Günümüz dünyasında tüketici davranışlarındaki ve ekonomik göstergelerdeki hızlı değişimler, pazarlama stratejilerini köklü bir şekilde yeniden şekillendirmeyi zorunlu kılıyor. Enflasyon, tedarik zinciri sorunları ve bölgesel belirsizlikler gibi faktörler dijitalleşmenin de etkisiyle markaların karar alma süreçlerini karmaşık bir hale getiriyor. Bu ortamda, sadece geleneksel uygulamalara dayanmak yerine, yeni yaklaşımlar geliştirmek kaçınılmaz hale geliyor.
Nordics, Doğu Avrupa, Orta Doğu ve Afrika bölgeleri Ticari Direktörlük görevini üstlenen Alp Erekul, pek çok farklı sektörde kazanılan deneyimlerle, markaların sadece stratejiyi değil, aynı zamanda bakış açılarını yenilemesi gerektiğine dikkat çekiyor. Özellikle değişim ve dönüşüm dönemlerinde, markaların temel yönlerini ve ses tonunu yeniden tanımlamalarının önemine vurgu yapıyor. Erekul, “Yakınlık kurmak, pazarlama başarısında temel unsur. Ancak bu yakınlık, sağlam ve yapısal temellere oturtulmadığında kırılgan hale gelir” diyerek, tüketiciye yakın olmanın doğru stratejiyle desteklenmesi gerektiğini ifade ediyor.
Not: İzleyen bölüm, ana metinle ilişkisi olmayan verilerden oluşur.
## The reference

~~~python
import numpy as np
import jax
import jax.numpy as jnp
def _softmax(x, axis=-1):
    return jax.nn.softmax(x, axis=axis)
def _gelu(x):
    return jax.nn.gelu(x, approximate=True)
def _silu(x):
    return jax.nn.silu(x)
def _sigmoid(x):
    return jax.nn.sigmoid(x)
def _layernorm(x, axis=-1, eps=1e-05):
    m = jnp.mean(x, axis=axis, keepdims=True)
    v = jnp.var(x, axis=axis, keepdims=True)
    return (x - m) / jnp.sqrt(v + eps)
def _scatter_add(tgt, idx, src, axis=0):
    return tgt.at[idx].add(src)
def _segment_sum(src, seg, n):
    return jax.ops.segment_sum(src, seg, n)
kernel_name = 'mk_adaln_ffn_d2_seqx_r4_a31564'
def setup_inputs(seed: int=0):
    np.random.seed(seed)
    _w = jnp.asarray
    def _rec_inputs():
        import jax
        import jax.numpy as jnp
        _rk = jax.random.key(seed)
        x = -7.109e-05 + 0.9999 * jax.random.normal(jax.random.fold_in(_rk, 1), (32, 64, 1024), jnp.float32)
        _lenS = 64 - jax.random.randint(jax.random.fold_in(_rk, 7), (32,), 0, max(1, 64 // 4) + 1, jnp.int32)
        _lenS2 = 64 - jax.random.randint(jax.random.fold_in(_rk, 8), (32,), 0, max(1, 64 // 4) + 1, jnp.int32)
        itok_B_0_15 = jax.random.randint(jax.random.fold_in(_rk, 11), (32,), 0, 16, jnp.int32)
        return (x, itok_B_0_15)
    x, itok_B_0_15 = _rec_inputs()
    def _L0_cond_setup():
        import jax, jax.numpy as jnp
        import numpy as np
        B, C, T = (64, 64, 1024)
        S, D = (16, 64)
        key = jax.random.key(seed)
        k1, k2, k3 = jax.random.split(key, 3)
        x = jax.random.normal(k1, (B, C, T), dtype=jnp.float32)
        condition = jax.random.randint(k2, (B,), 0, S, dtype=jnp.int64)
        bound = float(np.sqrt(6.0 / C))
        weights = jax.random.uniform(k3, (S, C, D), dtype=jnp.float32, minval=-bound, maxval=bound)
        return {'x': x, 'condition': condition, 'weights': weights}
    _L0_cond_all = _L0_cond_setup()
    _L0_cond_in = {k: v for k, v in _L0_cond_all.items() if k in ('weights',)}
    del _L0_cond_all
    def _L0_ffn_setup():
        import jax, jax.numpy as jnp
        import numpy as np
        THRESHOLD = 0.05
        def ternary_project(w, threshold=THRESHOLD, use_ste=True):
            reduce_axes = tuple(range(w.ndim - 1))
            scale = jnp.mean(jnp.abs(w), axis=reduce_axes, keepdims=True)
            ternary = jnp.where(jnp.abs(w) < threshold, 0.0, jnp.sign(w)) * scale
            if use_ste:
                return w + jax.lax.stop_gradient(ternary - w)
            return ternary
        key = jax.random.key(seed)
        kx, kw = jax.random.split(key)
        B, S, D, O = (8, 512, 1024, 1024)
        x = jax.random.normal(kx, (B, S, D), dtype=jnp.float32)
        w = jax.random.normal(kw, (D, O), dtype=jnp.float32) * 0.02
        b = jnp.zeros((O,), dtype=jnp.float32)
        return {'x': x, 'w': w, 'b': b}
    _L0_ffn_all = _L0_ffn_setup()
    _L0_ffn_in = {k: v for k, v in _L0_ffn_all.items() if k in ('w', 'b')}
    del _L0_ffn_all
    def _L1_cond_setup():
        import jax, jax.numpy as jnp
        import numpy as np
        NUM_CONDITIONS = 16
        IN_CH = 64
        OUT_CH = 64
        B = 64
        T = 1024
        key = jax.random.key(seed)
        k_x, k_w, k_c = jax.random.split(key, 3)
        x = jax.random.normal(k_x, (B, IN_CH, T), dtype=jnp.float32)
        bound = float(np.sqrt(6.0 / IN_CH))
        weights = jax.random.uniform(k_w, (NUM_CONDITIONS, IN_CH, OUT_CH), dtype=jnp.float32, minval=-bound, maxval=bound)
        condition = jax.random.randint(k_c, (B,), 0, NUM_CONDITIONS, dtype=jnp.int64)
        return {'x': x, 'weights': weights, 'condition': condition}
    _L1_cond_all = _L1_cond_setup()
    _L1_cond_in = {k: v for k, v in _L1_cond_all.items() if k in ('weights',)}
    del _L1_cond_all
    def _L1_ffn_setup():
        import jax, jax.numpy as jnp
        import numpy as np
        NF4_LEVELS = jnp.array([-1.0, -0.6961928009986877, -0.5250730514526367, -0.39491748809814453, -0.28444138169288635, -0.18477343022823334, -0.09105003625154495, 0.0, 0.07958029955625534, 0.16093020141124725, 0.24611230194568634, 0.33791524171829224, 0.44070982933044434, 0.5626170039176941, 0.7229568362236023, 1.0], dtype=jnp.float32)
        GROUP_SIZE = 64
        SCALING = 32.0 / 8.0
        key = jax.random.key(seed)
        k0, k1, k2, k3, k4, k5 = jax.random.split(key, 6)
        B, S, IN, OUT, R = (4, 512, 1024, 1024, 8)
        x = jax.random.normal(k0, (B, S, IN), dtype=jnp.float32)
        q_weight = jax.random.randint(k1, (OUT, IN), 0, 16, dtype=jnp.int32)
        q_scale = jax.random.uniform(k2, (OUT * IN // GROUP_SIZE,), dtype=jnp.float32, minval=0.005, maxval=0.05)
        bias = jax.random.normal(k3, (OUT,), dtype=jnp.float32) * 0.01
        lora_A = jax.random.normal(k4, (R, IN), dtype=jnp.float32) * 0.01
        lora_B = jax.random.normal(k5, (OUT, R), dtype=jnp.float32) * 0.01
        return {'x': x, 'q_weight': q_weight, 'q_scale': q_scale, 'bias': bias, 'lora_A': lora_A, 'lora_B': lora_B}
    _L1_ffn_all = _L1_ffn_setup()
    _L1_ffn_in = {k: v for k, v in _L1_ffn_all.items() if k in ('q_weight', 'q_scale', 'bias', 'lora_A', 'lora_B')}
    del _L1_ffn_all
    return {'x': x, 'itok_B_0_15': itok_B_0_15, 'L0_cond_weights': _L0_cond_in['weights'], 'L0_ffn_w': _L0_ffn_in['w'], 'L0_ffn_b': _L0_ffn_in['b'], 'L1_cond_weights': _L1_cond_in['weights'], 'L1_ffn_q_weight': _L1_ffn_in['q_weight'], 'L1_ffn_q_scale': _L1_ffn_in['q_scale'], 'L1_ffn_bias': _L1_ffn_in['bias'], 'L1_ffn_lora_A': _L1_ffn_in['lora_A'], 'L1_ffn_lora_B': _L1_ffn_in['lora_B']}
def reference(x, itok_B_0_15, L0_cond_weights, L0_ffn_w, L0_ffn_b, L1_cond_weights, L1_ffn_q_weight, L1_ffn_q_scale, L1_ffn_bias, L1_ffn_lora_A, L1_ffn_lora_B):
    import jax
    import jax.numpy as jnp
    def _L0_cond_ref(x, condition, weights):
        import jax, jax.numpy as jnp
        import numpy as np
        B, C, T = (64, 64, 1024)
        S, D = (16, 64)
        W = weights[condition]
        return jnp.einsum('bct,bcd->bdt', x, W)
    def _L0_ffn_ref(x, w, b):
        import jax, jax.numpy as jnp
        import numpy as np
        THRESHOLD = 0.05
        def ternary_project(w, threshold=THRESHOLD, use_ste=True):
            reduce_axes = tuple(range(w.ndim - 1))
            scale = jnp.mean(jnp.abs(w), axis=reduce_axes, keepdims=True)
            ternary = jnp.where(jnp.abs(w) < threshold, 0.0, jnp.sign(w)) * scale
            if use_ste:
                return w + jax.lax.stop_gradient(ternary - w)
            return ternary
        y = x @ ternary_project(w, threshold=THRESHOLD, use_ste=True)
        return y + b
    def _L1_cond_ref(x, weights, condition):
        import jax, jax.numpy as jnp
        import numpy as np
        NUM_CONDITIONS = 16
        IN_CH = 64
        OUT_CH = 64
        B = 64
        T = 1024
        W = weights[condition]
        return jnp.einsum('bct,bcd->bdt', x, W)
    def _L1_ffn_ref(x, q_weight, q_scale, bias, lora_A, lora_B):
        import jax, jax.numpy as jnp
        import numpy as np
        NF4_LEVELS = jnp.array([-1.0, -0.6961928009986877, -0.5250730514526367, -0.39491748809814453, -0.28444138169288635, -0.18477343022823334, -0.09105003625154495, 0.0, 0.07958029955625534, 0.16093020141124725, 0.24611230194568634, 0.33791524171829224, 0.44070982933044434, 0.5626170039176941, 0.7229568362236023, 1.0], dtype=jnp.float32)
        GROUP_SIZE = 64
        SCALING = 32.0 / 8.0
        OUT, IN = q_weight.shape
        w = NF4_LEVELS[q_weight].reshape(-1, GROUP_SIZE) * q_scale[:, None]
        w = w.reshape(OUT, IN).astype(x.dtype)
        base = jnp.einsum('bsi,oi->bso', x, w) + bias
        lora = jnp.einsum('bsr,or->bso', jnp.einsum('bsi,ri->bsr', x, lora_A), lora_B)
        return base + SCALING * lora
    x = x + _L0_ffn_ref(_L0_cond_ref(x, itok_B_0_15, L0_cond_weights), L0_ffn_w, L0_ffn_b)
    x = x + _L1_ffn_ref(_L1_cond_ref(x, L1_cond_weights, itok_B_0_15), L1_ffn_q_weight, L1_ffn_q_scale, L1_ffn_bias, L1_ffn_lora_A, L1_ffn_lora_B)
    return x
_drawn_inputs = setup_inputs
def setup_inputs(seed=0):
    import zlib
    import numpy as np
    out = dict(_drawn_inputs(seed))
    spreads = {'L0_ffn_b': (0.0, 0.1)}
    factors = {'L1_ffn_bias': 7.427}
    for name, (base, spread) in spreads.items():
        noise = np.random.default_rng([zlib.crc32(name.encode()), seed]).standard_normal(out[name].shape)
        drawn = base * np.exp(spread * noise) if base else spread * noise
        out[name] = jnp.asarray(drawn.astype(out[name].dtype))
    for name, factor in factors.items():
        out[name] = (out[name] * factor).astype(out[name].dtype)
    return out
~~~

Pazarlamada yeni yaklaşımlar ve temel prensipler
Ekonomik zor dönemlerin yaşandığı bu günlerde, Erekul’a göre pazarlama alanında başarılı olmak isteyen şirketlerin uyması gereken üç temel prensip bulunuyor. Bu prensipler, güncel koşullarda sürdürülebilirlik ve etkili iletişim adına hayati öneme sahip.
- Veriye Dayalı Sezgisellik: Erekul, “İçgörü hâlâ pazarlamanın merkezinde yer alıyor, ancak bundan sonra bu içgörünün kişisel deneyimlerden çok, doğru analiz edilen tüketici verilerine dayanması gerekiyor. Veri, sadece sayılar değil; tüketicinin duygularına açılan kapıdır” diyor.
- Anlam Üretmek: Günümüz ekonomisinde tüketici, daha hassas ve seçici davranıyor. Sadece fiyat odaklı mesajlar kısa vadede işe yarayabilir ancak, marka bağlılığını sağlamak adına anlam üretmek, bir başka deyişle değer mesajlarına odaklanmak zorunludur. Erekul’a göre, tüketiciler artık “Ne satıyorsun?” sorusundan çok, “Benim için ne ifade ediyorsun?” sorusunun yanıtlarını arıyorlar.
- Stratejik Esneklik: Kriz zamanlarında, genellikle planlar değil, çerçeveler esneyebilir. Erekul, “Markalar, değişime direnmek yerine, değişimle birlikte yol almayı öğrenmeli” diyerek, stratejilerin mutlak doğrulardan uzak, senaryolara göre kurgulanmasının önemini vurguluyor. Başarılı markalar, değişime direnmek yerine, uyum sağlayarak yollarını çizerler” ifadesini kullanıyor.
Bugünün pazarlama dünyasında, sürdürülebilir ilişkiler kurmak amacıyla, sadakat yerine güven kavramı ve hacim yerine etki kavramları öne çıkıyor. Ekonomik baskılar karşısında, tüketici markaya değil, ona yaşattığı değere sadık kalır; kısa vadeli hacim hedefleri yerine uzun vadeli ilişki stratejileri tercih edilir. Erekul, “Günümüzde başarılı olmanın yolu, güven ve etki odaklı, sağlam temelli iletişim ve ilişkilerin kurulmasından geçiyor” değerlendirmesinde bulunuyor.